A Times Best Book of the Year 2025

A remarkable micro-history from the author of The Sleepwalkers and Revolutionary Spring

'It takes a confident historian to write a short book... the story is distilled to its powerful essence; he knows precisely what's important... This small book is many things, but for me what shines brightest is a tale of two renegade preachers who understood women and love' - Gerard de Groot, The Times
Now part of the Russian Baltic enclave of Kaliningrad, the former Prussian and German port of Königsberg has always been a somewhat sleepy place, doomed to be famous for having once been the residence of Immanuel Kant.

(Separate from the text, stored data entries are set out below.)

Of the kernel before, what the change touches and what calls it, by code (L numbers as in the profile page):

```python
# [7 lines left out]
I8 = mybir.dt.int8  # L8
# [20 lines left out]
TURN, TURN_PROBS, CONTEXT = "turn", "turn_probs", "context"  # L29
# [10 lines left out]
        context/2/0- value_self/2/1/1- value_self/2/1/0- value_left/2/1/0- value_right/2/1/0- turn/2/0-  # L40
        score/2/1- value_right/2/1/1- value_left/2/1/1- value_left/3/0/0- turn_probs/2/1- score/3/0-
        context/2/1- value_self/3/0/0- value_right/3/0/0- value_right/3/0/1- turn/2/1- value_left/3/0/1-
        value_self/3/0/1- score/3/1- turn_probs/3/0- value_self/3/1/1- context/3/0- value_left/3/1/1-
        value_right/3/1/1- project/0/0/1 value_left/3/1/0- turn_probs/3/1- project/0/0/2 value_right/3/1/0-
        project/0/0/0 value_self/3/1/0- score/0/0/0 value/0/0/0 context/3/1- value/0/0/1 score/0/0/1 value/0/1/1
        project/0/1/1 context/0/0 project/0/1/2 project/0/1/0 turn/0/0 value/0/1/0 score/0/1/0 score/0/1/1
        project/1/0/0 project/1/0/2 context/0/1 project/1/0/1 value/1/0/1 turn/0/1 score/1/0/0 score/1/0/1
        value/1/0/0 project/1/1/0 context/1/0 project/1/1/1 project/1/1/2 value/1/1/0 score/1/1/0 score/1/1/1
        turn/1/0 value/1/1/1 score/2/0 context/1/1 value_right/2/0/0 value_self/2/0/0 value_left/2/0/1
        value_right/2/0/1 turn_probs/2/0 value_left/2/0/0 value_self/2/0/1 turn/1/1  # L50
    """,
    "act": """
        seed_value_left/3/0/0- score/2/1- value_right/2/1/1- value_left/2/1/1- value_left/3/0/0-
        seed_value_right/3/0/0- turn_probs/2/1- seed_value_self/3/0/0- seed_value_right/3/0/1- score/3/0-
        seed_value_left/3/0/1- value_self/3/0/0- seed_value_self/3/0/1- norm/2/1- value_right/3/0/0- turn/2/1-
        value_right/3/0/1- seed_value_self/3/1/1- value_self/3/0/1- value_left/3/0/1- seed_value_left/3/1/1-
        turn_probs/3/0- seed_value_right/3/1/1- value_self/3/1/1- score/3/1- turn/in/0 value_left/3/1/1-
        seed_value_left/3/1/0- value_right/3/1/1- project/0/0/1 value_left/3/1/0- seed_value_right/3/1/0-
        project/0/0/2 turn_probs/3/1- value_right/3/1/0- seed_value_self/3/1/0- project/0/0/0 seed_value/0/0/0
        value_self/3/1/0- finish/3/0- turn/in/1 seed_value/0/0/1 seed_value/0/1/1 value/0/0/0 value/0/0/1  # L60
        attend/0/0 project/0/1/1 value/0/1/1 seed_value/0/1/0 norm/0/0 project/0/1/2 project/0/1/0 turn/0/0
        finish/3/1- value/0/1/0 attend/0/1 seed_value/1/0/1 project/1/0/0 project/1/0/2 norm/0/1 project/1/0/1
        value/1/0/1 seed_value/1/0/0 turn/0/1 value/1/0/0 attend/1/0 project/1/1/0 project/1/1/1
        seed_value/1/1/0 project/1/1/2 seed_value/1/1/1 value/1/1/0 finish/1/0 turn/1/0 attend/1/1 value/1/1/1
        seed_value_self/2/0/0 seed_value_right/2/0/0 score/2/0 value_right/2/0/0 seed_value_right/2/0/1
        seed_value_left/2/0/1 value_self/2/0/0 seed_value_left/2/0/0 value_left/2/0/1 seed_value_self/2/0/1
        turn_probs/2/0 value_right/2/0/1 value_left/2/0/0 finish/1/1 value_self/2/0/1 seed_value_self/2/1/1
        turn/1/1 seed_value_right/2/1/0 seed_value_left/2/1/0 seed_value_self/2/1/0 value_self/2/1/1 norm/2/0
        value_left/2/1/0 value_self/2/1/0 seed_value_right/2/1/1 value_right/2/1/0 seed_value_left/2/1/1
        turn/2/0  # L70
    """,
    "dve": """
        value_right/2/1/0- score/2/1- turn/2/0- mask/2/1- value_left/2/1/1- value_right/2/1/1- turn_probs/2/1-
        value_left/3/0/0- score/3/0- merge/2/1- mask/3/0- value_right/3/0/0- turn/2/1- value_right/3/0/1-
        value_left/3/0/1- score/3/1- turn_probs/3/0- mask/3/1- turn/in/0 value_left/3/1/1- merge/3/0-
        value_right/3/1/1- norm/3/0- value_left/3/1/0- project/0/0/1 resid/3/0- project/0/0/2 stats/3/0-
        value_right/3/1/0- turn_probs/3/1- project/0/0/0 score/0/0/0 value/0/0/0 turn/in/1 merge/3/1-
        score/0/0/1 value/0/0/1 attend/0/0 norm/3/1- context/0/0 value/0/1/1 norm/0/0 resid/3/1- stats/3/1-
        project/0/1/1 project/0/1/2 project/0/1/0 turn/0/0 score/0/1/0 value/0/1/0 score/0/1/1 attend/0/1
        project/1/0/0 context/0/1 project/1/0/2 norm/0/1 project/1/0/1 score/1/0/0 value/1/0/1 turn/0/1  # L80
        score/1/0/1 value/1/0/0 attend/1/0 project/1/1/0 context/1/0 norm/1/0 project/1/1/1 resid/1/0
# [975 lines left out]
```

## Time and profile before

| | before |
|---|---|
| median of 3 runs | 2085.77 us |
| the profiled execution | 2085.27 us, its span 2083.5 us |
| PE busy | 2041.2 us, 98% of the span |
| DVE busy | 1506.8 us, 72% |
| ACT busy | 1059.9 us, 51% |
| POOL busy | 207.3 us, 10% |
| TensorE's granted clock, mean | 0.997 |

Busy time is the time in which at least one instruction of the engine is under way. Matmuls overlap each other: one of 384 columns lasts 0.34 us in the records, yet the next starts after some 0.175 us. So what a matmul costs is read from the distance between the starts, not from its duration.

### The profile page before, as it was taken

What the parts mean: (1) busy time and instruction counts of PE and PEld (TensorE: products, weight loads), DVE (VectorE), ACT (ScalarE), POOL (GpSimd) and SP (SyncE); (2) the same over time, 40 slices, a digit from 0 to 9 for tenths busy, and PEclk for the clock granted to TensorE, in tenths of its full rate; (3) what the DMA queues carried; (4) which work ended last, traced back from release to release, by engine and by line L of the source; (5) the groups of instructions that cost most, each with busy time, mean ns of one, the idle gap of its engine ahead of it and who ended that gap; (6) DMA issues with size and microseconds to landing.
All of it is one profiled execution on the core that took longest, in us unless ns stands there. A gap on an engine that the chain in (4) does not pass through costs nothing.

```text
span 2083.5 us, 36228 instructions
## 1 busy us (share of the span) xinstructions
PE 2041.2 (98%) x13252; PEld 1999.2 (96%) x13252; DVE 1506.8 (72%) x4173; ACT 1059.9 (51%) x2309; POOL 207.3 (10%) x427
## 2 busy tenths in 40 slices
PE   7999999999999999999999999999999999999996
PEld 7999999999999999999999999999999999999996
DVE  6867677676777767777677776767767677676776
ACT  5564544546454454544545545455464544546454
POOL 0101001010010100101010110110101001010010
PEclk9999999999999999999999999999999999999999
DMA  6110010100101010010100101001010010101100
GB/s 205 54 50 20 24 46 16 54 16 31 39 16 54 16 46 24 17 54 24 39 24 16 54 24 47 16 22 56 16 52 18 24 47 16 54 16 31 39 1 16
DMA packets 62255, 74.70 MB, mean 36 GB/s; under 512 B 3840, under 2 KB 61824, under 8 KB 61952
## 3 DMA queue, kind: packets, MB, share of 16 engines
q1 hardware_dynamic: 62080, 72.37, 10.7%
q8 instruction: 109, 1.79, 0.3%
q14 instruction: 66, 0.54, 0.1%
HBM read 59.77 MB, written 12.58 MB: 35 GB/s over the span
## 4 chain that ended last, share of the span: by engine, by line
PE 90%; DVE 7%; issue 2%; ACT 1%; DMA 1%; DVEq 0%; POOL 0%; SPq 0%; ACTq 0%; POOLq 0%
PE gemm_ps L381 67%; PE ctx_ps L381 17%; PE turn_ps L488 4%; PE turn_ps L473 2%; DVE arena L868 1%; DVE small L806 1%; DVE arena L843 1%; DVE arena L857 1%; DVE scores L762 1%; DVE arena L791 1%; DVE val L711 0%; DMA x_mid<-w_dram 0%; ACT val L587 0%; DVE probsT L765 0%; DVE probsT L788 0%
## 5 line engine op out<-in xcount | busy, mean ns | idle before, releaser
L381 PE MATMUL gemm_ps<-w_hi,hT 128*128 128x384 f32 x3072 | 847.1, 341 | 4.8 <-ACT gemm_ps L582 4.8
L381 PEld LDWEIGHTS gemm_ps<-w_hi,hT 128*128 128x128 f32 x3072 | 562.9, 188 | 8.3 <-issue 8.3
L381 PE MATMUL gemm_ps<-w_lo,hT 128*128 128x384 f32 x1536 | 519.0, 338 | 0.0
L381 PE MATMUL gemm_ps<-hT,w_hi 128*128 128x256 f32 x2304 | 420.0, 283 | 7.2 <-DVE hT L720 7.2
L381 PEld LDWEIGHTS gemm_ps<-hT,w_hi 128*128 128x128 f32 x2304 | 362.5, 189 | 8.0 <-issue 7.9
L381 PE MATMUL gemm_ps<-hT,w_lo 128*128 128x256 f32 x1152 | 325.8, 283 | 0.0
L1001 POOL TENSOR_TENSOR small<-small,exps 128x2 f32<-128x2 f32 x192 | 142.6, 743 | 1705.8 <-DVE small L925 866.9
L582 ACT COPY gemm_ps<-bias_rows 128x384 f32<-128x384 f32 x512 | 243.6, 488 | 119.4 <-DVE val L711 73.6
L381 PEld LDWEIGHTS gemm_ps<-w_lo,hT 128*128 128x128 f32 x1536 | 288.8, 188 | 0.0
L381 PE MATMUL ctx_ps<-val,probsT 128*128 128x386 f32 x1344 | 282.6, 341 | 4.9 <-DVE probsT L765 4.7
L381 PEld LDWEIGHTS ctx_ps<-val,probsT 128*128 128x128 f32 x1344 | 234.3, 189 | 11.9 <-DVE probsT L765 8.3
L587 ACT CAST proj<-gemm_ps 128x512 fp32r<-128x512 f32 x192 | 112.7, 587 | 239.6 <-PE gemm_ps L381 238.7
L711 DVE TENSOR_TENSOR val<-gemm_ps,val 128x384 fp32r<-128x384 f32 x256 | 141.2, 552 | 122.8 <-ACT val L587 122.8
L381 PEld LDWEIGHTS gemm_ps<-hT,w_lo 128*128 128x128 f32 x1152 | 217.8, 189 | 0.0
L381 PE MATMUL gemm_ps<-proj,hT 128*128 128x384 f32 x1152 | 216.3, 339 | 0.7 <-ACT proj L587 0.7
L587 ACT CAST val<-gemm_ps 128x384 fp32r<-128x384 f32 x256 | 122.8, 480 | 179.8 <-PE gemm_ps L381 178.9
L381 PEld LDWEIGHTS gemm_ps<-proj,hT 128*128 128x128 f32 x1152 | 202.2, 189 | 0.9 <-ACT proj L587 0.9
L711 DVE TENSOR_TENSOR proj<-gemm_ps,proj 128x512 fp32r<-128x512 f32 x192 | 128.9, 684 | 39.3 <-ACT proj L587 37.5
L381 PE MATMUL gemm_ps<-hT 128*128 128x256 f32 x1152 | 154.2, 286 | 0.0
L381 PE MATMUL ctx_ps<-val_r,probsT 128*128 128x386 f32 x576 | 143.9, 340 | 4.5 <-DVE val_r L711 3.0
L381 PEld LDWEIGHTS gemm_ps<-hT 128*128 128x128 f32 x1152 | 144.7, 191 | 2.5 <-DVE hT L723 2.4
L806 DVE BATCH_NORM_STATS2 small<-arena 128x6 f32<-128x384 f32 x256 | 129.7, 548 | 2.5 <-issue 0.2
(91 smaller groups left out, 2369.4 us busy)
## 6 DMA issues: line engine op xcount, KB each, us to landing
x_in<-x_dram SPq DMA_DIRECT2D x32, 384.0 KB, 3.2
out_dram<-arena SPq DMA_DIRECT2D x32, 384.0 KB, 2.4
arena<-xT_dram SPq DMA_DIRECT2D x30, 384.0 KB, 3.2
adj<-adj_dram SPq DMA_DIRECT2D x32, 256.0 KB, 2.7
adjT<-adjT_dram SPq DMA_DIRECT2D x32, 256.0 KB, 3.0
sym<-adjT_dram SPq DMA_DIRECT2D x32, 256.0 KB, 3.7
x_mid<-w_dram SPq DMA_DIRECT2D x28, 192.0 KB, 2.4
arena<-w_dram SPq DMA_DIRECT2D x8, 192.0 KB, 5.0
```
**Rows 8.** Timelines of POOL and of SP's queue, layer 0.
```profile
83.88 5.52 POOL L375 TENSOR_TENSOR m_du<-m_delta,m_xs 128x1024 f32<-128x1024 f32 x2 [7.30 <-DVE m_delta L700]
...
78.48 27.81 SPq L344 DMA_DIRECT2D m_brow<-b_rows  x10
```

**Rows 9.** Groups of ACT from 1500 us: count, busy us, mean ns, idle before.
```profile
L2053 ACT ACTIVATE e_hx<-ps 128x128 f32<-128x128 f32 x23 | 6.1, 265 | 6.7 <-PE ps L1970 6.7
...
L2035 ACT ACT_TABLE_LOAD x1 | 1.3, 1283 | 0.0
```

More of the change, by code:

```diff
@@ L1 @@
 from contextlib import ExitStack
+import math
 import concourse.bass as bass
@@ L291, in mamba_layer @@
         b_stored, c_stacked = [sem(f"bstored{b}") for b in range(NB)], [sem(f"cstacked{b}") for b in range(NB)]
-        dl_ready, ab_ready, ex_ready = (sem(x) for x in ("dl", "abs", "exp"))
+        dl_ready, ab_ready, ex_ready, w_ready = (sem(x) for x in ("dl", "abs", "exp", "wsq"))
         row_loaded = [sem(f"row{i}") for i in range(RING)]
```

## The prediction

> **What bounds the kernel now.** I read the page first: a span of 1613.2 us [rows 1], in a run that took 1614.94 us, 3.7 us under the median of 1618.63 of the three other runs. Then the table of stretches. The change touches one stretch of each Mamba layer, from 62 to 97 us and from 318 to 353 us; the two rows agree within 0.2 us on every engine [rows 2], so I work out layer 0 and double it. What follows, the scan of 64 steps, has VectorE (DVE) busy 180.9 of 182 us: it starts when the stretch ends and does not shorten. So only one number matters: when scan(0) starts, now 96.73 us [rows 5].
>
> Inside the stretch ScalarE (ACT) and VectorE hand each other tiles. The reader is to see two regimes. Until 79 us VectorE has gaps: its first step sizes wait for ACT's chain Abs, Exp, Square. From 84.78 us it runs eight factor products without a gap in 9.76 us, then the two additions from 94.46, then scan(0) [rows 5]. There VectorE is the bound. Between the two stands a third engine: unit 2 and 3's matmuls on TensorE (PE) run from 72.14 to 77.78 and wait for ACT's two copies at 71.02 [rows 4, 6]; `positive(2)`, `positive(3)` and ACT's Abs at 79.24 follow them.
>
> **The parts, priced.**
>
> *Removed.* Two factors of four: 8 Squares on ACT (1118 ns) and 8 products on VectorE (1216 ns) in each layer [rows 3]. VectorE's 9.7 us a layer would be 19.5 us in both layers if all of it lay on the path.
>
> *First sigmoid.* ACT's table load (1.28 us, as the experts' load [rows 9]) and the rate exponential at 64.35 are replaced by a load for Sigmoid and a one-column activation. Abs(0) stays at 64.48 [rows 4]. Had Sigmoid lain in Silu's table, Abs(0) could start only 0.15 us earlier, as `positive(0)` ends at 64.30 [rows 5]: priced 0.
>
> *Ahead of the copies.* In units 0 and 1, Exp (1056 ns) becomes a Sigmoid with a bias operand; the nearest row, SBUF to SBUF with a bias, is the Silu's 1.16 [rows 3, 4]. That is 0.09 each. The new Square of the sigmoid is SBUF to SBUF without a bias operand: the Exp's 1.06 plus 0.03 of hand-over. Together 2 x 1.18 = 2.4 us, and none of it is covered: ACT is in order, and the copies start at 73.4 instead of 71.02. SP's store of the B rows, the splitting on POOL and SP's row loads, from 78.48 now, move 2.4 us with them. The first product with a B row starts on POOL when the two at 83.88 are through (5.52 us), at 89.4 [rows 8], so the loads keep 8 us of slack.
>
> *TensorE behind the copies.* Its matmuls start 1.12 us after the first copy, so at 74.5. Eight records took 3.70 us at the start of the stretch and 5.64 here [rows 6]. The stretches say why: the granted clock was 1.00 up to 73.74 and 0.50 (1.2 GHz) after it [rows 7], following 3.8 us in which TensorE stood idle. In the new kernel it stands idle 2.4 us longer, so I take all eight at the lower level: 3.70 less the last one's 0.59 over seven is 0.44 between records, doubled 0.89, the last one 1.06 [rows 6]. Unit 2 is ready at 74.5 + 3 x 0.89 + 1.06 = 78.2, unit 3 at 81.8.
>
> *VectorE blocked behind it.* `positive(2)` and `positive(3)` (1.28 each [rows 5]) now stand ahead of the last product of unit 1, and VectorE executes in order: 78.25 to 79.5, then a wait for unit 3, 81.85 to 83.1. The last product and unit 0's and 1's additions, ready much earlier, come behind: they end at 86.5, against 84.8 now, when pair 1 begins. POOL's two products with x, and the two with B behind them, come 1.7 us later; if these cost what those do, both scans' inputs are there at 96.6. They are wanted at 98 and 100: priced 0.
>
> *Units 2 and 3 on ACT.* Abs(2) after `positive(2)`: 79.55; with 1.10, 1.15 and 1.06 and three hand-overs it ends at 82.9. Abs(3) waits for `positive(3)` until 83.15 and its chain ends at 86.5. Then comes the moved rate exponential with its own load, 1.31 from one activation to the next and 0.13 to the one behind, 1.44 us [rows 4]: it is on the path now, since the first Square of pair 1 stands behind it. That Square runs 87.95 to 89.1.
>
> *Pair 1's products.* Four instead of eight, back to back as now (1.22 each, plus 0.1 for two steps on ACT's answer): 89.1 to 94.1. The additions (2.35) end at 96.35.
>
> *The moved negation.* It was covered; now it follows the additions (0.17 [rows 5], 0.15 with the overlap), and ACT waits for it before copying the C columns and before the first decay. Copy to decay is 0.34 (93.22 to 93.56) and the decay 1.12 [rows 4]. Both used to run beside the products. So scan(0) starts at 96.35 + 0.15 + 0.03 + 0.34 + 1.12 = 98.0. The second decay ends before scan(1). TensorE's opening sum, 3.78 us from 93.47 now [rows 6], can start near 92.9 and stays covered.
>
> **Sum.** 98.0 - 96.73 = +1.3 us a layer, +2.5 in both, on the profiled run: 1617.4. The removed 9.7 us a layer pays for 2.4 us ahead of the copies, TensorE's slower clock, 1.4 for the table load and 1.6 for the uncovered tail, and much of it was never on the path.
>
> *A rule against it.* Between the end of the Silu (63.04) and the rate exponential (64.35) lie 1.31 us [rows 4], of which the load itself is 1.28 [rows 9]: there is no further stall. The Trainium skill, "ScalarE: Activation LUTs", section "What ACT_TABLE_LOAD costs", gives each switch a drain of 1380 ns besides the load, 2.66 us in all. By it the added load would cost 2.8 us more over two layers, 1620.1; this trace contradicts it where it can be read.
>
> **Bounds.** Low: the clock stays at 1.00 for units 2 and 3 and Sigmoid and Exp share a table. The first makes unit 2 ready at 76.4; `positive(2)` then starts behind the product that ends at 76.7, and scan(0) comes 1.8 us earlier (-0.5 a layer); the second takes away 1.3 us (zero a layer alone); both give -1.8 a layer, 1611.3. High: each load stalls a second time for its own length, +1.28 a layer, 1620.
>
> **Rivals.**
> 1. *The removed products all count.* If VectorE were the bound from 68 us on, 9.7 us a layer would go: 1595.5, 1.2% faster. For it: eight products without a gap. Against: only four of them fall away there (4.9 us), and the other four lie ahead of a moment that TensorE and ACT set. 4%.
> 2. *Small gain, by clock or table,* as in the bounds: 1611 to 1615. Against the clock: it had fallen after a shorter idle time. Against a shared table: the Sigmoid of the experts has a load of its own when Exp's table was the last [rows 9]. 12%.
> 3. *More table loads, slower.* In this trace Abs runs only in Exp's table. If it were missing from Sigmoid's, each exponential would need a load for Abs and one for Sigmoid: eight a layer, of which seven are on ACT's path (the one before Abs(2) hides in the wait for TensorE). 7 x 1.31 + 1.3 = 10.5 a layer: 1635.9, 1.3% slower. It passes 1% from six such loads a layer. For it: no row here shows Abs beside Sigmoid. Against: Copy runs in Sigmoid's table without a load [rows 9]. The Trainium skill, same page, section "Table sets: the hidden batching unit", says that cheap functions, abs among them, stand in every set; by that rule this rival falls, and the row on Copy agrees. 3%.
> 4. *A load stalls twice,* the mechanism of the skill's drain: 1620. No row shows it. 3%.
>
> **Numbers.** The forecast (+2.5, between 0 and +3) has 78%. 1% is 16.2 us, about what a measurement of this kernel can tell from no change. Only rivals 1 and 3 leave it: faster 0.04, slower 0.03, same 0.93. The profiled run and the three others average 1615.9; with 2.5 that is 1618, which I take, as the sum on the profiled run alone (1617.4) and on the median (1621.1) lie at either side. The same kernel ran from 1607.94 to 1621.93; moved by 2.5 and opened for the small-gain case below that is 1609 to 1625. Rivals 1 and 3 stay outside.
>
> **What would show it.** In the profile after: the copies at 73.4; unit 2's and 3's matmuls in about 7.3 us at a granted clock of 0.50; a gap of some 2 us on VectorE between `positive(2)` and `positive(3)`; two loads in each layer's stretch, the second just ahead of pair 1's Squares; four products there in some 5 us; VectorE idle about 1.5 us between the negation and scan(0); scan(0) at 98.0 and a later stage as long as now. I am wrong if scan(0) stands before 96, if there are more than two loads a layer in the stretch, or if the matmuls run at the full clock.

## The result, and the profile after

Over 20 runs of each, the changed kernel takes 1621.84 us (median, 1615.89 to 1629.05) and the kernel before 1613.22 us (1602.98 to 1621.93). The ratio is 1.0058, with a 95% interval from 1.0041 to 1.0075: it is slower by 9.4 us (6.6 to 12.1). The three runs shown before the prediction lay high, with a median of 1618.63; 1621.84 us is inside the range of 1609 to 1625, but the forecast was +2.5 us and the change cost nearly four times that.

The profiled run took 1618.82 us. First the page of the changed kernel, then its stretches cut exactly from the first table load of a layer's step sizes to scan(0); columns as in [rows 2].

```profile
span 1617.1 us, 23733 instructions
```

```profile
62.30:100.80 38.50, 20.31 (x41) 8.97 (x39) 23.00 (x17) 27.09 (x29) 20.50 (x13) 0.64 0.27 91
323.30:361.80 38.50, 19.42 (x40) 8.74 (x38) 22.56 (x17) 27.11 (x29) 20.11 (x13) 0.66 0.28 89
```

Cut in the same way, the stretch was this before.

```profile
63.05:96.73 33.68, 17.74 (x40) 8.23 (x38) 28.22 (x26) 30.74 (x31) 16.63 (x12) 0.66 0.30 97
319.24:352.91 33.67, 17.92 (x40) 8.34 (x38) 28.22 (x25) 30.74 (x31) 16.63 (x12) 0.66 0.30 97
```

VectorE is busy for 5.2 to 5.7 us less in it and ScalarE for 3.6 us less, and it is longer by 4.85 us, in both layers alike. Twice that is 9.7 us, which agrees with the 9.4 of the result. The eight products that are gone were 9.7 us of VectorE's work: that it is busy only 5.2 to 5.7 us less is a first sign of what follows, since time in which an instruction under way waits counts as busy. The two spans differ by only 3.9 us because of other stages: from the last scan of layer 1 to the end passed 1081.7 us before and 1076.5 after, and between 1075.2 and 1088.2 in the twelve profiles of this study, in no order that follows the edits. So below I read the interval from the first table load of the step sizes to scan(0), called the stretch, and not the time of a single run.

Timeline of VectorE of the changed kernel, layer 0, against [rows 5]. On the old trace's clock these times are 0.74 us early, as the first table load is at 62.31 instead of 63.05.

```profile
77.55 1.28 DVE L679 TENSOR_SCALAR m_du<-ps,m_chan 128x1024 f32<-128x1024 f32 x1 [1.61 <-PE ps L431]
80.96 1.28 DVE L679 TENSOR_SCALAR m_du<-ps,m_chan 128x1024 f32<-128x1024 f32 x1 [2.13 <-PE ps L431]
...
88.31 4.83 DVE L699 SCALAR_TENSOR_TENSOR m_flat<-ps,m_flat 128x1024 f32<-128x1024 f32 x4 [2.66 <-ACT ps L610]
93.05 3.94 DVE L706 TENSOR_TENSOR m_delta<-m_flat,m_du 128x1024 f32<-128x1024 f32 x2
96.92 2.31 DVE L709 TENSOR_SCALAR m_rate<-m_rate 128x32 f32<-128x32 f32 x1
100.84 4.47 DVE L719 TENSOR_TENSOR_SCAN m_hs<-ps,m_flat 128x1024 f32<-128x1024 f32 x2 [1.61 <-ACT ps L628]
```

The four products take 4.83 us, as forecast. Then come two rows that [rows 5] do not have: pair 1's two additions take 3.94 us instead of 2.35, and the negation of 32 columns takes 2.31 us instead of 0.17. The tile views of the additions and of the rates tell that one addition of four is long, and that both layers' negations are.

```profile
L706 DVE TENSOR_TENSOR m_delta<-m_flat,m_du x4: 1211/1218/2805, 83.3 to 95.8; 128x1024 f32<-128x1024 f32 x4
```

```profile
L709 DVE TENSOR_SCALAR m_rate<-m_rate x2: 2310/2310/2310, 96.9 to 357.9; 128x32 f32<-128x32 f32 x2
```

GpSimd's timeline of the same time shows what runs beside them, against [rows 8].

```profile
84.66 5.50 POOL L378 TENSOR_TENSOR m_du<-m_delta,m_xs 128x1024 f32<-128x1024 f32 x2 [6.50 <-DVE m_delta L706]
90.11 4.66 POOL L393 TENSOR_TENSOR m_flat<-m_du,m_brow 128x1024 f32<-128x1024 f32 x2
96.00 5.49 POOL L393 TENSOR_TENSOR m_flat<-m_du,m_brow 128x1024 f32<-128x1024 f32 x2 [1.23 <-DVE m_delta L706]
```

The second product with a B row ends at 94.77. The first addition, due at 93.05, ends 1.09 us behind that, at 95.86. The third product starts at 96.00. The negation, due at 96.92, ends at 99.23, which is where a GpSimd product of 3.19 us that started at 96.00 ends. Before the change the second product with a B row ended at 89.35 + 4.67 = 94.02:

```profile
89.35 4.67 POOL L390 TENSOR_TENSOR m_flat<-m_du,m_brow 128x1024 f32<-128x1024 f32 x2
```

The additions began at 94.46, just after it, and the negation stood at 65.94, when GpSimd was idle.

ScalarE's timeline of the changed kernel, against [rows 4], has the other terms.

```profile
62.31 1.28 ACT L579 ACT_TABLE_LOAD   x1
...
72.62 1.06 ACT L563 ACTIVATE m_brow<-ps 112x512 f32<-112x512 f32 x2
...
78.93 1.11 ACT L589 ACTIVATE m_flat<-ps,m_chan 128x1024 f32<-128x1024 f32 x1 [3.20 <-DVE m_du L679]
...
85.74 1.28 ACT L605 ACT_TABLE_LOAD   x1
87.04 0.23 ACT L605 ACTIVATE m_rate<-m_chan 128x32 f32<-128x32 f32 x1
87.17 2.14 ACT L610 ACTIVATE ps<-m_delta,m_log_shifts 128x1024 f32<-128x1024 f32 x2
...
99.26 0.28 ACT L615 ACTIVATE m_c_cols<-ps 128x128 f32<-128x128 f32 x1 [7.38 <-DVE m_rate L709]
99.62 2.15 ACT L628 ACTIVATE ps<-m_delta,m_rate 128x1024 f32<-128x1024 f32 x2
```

But in the late 1830s, just for a short while, it became famous for all the wrong reasons.

Christopher Clark's brilliant new book is the result of many years of fascination with this strange case. Sensational accusations were bandied about, implying that beneath the town's somnolent surface there were dark erotic currents and wrenching betrayals of trust. For the Prussian authorities this was just the sort of moral collapse they feared most. In the aftermath of the Revolutionary and Napoleonic Wars, which had unsettled a generation, every lapse could be seen as the harbinger of new storms.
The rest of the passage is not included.